However, there is no evidence confirming that the cross-sectional area of the psoas muscles has a good correlation with the whole-lumbar or the whole-body muscle volume. Among 396 patients with end-stage liver disease, PMI was less likely to predict mortality than SMI in male patients. Male patients who died had a lower SMI but not a lower PMI compared to male patients who were alive [39]. Therefore, the entire skeletal muscle at the L3 vertebra level should be measured.
The attenuation of muscle was additionally measured to evaluate muscle quality. Low muscle attenuation, referred to as myosteatosis, indicates increased intramuscular fat content, which contributes to muscle weakness independent of the age-associated loss in muscle mass [47,48]. Wang et al. showed that myosteatosis, but not muscle mass, is related to mortality in a study of 292 patients with end-stage liver disease [36].
The same cut-off value cannot be uniformly applied because the muscle mass varies according to age, sex, BMI, and ethnicity.

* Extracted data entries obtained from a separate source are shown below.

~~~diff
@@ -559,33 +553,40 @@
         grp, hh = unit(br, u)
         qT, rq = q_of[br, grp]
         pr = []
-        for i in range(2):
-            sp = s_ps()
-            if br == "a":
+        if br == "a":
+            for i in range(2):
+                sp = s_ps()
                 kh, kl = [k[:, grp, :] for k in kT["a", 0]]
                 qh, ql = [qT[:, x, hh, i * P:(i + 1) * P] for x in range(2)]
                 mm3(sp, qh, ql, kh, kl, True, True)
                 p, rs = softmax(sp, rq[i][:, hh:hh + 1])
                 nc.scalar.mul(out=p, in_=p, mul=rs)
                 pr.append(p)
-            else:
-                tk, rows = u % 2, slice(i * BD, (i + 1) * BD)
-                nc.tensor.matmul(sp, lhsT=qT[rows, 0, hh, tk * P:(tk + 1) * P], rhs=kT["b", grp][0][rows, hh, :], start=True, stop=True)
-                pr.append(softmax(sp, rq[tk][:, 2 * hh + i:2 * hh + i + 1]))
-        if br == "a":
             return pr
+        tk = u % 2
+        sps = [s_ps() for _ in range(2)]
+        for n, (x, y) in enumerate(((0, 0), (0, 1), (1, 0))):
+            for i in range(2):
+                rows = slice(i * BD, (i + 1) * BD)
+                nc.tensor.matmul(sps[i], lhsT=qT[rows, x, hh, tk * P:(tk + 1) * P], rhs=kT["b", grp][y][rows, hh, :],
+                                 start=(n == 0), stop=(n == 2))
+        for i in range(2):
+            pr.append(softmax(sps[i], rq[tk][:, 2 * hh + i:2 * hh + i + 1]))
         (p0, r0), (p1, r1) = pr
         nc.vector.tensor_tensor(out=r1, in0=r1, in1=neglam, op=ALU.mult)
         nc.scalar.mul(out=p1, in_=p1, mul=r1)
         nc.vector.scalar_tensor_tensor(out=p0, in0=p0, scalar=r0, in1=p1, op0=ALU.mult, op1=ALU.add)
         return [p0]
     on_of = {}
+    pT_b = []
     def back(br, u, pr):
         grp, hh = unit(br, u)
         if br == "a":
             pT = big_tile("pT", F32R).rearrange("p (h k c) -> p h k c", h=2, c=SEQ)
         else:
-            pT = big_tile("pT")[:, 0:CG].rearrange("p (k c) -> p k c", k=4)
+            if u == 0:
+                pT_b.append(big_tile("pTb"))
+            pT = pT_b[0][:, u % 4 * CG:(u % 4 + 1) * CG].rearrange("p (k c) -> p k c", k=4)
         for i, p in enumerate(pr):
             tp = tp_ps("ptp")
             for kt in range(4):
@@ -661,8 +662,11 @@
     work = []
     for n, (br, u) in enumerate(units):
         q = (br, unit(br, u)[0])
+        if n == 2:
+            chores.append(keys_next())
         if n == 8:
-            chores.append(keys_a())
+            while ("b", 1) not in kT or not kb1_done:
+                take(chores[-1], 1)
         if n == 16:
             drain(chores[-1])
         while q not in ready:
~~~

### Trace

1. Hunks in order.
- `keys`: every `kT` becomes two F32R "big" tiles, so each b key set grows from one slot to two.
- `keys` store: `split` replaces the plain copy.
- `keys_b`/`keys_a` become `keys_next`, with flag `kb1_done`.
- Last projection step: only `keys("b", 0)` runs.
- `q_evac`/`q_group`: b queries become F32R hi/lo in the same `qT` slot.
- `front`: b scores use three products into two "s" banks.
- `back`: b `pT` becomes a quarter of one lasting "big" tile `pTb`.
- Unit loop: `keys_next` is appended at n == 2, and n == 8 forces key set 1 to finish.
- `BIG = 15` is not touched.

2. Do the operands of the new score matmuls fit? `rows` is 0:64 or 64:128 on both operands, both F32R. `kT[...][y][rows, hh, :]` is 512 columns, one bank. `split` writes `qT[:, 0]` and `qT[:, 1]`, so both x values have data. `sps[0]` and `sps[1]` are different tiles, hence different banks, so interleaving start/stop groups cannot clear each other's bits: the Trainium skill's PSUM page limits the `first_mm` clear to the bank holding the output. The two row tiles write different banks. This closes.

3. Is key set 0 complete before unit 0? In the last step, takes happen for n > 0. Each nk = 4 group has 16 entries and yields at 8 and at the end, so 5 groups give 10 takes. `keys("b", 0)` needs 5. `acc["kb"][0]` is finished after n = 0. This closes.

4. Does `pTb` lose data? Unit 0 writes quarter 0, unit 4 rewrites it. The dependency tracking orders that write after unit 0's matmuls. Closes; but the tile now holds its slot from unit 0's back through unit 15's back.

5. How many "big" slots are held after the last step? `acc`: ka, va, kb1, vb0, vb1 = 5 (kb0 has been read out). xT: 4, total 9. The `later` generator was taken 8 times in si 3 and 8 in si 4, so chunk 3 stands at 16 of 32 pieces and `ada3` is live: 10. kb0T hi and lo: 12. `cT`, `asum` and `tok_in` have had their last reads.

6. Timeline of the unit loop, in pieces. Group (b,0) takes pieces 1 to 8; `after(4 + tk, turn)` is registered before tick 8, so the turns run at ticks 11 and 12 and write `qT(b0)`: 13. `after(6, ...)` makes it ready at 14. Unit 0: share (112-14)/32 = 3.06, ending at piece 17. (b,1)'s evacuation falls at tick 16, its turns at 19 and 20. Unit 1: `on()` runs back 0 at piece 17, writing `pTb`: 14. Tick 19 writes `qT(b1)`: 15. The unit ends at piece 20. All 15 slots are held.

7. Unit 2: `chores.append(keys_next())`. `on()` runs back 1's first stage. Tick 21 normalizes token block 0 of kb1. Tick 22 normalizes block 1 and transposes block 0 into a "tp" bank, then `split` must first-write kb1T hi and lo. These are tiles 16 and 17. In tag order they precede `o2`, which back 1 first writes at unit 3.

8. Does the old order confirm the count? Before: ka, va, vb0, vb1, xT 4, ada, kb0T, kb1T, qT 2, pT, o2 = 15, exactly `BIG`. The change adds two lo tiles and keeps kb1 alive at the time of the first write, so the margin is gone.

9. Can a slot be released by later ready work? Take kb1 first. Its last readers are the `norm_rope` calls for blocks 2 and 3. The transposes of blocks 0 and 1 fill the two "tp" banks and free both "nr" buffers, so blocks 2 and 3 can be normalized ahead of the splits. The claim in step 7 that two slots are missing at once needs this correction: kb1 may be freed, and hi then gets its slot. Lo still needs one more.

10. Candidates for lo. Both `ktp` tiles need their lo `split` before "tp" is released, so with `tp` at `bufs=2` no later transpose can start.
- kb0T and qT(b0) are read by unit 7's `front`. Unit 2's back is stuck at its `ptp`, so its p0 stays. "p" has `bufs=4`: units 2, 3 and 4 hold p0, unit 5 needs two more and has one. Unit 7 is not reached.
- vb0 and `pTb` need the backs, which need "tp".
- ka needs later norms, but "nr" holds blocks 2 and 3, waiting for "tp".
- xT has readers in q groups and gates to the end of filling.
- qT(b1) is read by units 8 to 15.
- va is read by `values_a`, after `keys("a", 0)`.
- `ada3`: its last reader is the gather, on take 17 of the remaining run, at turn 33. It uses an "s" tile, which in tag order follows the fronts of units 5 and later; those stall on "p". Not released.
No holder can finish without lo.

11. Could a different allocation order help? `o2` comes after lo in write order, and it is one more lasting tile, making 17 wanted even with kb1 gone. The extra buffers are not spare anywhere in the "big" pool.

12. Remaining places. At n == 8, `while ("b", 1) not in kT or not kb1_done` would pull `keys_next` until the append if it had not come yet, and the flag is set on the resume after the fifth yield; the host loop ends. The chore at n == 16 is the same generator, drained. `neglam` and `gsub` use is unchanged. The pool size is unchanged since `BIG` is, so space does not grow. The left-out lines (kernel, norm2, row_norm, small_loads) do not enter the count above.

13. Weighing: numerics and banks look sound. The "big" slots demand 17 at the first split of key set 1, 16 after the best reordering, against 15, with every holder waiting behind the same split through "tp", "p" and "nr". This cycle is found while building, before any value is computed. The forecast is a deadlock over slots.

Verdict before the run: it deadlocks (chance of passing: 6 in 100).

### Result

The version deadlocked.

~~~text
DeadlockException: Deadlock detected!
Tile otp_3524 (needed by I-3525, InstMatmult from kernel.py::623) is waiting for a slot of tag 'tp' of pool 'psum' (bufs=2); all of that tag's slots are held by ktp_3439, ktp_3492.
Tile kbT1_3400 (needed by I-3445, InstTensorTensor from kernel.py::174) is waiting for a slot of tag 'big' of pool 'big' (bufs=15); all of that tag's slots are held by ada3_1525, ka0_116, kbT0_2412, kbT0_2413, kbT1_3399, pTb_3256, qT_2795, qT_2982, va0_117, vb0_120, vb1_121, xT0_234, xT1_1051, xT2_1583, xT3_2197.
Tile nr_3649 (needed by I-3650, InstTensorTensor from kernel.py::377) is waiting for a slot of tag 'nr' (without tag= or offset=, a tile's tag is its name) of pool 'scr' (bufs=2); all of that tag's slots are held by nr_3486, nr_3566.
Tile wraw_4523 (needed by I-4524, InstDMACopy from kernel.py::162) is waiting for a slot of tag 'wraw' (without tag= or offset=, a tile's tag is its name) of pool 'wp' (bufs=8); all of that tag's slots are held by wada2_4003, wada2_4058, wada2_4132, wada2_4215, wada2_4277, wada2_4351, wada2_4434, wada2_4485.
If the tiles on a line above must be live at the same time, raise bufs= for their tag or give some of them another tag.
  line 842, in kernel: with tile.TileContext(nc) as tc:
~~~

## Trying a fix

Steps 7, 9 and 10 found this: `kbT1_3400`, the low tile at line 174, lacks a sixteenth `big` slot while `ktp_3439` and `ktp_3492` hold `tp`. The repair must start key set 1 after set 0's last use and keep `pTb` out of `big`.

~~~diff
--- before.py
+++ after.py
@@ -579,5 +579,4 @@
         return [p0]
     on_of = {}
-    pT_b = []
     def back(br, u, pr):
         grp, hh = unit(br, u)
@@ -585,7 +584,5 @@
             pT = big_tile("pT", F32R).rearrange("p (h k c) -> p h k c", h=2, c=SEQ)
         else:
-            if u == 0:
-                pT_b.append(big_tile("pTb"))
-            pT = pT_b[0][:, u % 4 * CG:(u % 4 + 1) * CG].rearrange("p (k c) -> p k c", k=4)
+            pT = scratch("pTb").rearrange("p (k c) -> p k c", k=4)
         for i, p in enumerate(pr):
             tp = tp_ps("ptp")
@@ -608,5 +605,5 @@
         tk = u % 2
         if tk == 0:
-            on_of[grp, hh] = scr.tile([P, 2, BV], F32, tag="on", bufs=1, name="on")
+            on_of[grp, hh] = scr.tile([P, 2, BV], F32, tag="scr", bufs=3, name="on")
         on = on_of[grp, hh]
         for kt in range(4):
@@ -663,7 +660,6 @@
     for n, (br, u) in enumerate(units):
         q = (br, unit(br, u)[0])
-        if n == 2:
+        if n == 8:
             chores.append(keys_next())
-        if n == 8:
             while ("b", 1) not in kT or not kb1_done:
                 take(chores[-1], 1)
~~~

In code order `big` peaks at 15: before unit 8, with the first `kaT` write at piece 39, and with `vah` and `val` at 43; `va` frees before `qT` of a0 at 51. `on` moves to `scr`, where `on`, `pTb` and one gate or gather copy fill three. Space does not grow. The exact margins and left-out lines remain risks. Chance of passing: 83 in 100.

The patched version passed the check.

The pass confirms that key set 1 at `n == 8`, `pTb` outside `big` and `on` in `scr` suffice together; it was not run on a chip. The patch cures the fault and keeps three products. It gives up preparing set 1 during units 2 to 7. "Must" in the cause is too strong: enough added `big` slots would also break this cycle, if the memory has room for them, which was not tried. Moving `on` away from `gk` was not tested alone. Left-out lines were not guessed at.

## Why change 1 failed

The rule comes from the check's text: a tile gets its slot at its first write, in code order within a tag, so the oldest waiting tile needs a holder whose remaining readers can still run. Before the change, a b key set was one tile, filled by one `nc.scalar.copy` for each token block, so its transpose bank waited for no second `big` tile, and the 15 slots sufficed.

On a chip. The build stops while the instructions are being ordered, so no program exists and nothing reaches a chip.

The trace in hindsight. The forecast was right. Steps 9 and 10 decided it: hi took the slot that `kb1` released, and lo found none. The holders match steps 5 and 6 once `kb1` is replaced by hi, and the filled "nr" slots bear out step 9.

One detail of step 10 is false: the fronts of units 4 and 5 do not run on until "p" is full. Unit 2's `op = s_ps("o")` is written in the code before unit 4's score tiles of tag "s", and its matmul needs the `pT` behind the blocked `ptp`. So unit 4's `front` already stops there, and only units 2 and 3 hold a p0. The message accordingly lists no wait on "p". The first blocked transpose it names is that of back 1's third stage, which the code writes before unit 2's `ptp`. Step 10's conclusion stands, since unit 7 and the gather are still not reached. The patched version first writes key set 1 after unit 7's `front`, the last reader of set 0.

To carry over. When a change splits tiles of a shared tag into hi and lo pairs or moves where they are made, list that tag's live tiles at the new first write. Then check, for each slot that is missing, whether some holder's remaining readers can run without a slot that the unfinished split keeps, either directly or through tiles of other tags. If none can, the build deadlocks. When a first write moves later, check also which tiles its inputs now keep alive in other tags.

There is wide heterogeneity in the cut-off values of SMI used to defined sarcopenia in chronic liver disease: A sex-specific cut-off value derived in patients with solid tumors related to mortality [34,35,49,50], a cut-off value according to BMI [36,37], a cut-off according to age [33], a cut-off defined from control subjects [33], and a cut-off from subjects using the sex-specific lowest quartile/tertile [32,38,40]. The North American Working group on Sarcopenia in Liver Transplantation suggested that the definition of sarcopenia in patients with end-stage liver disease waiting for LT should be defined as SMI less than 50 cm2/m2 for males and less than 39 cm2/m2 for females at the L3 level [7]. In their study, there were no statistically significant differences in SMI according to ethnicity.

2.4. MRI

MRI can also be used to evaluate muscle quantity and quality. MRI provides high resolution and permits the separation and quantification of muscle compartments and fat distribution. It can be used to evaluate detailed anatomical changes of muscle, including muscular atrophy, fatty degeneration, and edema. In contrast to CT, MRI carries no risk of ionizing radiation exposure or kidney injury due to iodine contrast media administration. MRI can be performed without the administration of contrast media because of its high soft-tissue contrast and multiparametric characteristics.

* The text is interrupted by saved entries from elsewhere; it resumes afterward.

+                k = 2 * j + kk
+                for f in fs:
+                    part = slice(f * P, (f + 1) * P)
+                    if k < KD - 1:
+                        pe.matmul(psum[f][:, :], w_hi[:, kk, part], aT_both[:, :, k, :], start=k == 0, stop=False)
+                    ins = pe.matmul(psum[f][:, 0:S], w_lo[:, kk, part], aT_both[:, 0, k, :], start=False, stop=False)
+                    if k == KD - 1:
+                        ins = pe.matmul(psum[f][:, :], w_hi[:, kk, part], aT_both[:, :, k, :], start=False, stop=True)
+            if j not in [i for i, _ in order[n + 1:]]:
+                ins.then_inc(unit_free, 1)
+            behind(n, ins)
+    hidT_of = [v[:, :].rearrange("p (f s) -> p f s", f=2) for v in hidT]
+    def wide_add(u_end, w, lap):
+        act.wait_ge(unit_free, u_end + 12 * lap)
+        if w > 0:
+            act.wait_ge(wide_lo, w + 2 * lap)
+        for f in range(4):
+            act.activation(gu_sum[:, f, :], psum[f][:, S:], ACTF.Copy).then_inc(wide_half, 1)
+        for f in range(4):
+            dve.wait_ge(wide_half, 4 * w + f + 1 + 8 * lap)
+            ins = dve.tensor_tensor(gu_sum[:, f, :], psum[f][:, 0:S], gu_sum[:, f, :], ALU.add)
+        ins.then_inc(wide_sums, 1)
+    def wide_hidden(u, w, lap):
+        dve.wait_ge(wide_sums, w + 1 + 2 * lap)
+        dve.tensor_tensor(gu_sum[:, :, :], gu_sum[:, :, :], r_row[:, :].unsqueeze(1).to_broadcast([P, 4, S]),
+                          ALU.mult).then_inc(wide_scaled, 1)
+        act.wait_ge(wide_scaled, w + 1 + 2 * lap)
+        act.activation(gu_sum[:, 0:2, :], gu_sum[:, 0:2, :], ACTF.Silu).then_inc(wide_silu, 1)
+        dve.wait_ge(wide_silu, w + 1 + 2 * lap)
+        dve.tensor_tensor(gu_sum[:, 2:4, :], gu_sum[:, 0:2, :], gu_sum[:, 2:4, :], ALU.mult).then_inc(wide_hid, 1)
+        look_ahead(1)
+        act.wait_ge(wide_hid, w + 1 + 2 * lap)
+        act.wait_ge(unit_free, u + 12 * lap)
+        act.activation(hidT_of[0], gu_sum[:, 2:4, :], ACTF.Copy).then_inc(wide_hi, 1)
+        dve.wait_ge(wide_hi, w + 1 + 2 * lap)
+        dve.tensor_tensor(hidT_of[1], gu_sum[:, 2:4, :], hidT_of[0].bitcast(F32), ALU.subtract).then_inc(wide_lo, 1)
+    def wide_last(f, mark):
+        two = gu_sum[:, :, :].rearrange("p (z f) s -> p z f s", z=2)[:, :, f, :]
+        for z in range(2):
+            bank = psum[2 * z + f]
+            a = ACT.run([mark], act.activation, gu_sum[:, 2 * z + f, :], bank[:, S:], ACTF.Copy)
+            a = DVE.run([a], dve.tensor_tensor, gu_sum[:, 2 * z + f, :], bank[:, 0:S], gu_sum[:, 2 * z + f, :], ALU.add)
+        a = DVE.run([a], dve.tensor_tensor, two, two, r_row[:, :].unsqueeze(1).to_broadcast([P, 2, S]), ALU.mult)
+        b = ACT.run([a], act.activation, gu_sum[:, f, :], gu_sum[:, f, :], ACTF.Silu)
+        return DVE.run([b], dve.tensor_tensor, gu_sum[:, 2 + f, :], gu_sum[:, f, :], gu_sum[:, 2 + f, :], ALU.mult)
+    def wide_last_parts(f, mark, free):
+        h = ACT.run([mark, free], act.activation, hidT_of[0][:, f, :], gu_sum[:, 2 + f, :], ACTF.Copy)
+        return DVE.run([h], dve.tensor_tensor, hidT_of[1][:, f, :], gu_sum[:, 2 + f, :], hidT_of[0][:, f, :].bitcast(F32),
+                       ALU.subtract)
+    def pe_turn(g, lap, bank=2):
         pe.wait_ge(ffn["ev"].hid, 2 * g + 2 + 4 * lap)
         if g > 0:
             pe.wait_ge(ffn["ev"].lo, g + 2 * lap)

With advances in MRI techniques, the assessment of the chemical composition of tissue has also become possible. MR spectroscopy (MRS) is a representative MR technique that assesses the chemical composition of tissue [51,52]. DIXON-based MRI is a recent MRI technique challenging MRS by using a chemical shift to enable the selective reconstruction of fat signal- and water signal-only images [53,54]. Quantitative analysis using DIXON-based MRI showed an excellent correlation in MRS, which outperformed visual assessment in the detection of muscle fat content [55]. These fat quantification MRI techniques could be applied to the evaluation of sarcopenia in terms of muscle quality assessments in patients with chronic liver disease (Figure 4).

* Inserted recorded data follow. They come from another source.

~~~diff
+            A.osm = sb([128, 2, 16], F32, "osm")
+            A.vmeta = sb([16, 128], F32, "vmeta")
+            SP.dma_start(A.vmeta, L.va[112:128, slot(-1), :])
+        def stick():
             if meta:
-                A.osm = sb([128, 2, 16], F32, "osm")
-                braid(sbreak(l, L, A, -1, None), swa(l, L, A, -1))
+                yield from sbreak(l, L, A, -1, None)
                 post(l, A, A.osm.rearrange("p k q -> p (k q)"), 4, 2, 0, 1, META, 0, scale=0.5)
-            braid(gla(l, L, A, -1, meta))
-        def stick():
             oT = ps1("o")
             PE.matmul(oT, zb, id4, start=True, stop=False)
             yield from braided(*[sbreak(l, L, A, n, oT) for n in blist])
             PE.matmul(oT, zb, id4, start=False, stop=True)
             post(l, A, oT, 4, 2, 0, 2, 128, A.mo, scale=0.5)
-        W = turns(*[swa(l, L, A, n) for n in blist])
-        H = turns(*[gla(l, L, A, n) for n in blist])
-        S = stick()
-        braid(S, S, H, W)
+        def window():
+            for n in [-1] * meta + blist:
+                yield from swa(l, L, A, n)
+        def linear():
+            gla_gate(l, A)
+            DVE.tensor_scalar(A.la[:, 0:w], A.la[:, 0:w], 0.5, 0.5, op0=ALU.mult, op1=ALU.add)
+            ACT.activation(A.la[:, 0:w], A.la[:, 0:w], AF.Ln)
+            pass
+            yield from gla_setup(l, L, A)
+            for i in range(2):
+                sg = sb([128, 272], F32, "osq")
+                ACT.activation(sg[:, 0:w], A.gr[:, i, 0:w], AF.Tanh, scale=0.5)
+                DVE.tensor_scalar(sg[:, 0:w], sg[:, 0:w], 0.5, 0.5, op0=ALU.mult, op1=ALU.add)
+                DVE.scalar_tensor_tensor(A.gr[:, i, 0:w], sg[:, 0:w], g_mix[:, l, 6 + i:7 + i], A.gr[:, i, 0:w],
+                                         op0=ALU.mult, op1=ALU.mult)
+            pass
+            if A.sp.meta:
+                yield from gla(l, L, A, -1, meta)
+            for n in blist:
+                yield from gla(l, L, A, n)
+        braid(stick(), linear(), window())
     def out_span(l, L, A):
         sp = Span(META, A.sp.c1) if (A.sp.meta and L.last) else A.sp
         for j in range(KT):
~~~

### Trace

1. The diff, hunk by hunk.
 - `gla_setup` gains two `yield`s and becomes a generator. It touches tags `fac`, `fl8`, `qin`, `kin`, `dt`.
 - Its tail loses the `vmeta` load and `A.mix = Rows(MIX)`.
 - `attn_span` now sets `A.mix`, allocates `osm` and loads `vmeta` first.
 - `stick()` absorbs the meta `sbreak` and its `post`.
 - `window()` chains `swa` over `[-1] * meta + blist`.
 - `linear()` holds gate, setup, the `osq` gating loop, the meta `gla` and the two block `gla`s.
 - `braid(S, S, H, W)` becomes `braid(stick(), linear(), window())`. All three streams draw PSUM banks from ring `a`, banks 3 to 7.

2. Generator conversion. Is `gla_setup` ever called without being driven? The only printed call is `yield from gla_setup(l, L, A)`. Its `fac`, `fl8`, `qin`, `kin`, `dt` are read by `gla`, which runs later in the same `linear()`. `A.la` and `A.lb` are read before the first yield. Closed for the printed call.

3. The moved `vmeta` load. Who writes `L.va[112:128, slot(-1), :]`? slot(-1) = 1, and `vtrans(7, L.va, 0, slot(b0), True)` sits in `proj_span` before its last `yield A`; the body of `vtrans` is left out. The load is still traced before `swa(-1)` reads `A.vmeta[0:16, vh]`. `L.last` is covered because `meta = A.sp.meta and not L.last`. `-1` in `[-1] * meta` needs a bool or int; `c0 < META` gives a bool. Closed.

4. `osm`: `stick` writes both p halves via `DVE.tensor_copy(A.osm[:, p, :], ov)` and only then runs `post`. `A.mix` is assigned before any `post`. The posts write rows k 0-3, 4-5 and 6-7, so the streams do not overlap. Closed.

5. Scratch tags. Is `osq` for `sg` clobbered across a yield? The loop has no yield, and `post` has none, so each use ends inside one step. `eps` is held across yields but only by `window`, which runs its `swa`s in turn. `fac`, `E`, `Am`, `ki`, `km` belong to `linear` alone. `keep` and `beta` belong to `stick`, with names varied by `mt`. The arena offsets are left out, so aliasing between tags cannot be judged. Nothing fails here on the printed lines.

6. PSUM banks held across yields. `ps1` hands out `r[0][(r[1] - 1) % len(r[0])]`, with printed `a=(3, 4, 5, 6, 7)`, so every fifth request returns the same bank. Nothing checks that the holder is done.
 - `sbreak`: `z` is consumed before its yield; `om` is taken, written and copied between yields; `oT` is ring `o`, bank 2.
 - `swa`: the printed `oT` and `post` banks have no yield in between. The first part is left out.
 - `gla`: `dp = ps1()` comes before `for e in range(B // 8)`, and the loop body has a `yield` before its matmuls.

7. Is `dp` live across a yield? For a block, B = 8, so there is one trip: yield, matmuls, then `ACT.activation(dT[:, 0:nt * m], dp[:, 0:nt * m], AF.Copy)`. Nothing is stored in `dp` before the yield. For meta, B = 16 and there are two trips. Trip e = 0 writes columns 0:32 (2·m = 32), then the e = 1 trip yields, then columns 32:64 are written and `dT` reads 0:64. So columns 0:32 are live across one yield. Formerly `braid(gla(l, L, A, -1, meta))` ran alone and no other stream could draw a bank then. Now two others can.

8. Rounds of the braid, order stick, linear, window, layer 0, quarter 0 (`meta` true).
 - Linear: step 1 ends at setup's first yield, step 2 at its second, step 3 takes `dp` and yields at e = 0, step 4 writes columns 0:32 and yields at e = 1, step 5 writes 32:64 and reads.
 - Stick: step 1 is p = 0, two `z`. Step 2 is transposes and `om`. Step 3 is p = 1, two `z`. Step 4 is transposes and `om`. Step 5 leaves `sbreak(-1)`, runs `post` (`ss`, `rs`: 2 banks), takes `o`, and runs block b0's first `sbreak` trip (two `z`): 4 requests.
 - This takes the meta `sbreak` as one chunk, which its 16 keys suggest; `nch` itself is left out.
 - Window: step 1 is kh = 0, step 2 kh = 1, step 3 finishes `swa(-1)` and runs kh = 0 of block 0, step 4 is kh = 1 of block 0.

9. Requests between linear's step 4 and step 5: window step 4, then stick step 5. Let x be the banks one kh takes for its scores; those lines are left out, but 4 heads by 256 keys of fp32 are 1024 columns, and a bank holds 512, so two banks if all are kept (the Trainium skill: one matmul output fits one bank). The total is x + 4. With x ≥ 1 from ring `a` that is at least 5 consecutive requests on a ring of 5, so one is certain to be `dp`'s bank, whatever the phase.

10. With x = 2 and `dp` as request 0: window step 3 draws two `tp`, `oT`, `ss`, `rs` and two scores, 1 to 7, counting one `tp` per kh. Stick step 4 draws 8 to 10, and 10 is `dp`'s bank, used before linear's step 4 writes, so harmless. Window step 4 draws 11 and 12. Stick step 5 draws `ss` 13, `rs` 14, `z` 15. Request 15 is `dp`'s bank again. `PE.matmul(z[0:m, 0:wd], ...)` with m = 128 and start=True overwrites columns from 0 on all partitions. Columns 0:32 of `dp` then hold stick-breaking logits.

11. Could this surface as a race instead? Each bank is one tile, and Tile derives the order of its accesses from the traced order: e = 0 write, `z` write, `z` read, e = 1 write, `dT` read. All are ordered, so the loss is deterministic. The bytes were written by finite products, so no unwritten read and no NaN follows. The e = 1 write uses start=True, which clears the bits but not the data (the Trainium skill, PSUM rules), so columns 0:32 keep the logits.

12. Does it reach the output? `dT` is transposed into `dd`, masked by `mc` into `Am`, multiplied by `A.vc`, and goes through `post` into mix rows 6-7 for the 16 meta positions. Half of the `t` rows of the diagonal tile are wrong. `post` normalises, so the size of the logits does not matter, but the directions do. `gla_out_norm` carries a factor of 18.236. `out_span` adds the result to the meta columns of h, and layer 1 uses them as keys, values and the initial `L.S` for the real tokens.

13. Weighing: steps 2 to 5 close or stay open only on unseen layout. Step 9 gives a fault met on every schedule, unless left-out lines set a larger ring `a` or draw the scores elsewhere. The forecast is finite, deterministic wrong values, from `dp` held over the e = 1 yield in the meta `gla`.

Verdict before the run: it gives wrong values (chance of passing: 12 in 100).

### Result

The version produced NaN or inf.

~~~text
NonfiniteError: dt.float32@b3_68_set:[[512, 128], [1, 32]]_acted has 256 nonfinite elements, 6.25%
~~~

Figure 4. Example MR images (fat fraction) of cross-section of the spinal muscles at the Superior Mesenteric Artery level in two patients with low fatty degeneration (a) and high fatty degeneration (b). (a) The area and fat fraction of the left spinal muscle were 3150 mm2 and 10.3%. (b) The area and fat fraction of the left spinal muscle were 1394 mm2 and 44.3%. An axial three-dimensional multi-echo-modified Dixon gradient echo sequence was used for the MRI. Imaging parameters for the sequence were as follows: six Echo Time (TE)s (first TE shortest automatic (0.9–1.2ms), delta TE 0.8–1.01ms); Repetition Time (TR) shortest automatic (5.8–6.3 ms); flip angle =3; field of view = 35 × 35 cm2; 3 mm slice thickness with no gap; matrix size = 300 × 300; number of slices = 60; scan time = 14.1 s; parallel imaging SENSE factor = 2; number of signal average = 1. The sequence automatically produces water, fat, fat fraction, R2*, and T2* maps.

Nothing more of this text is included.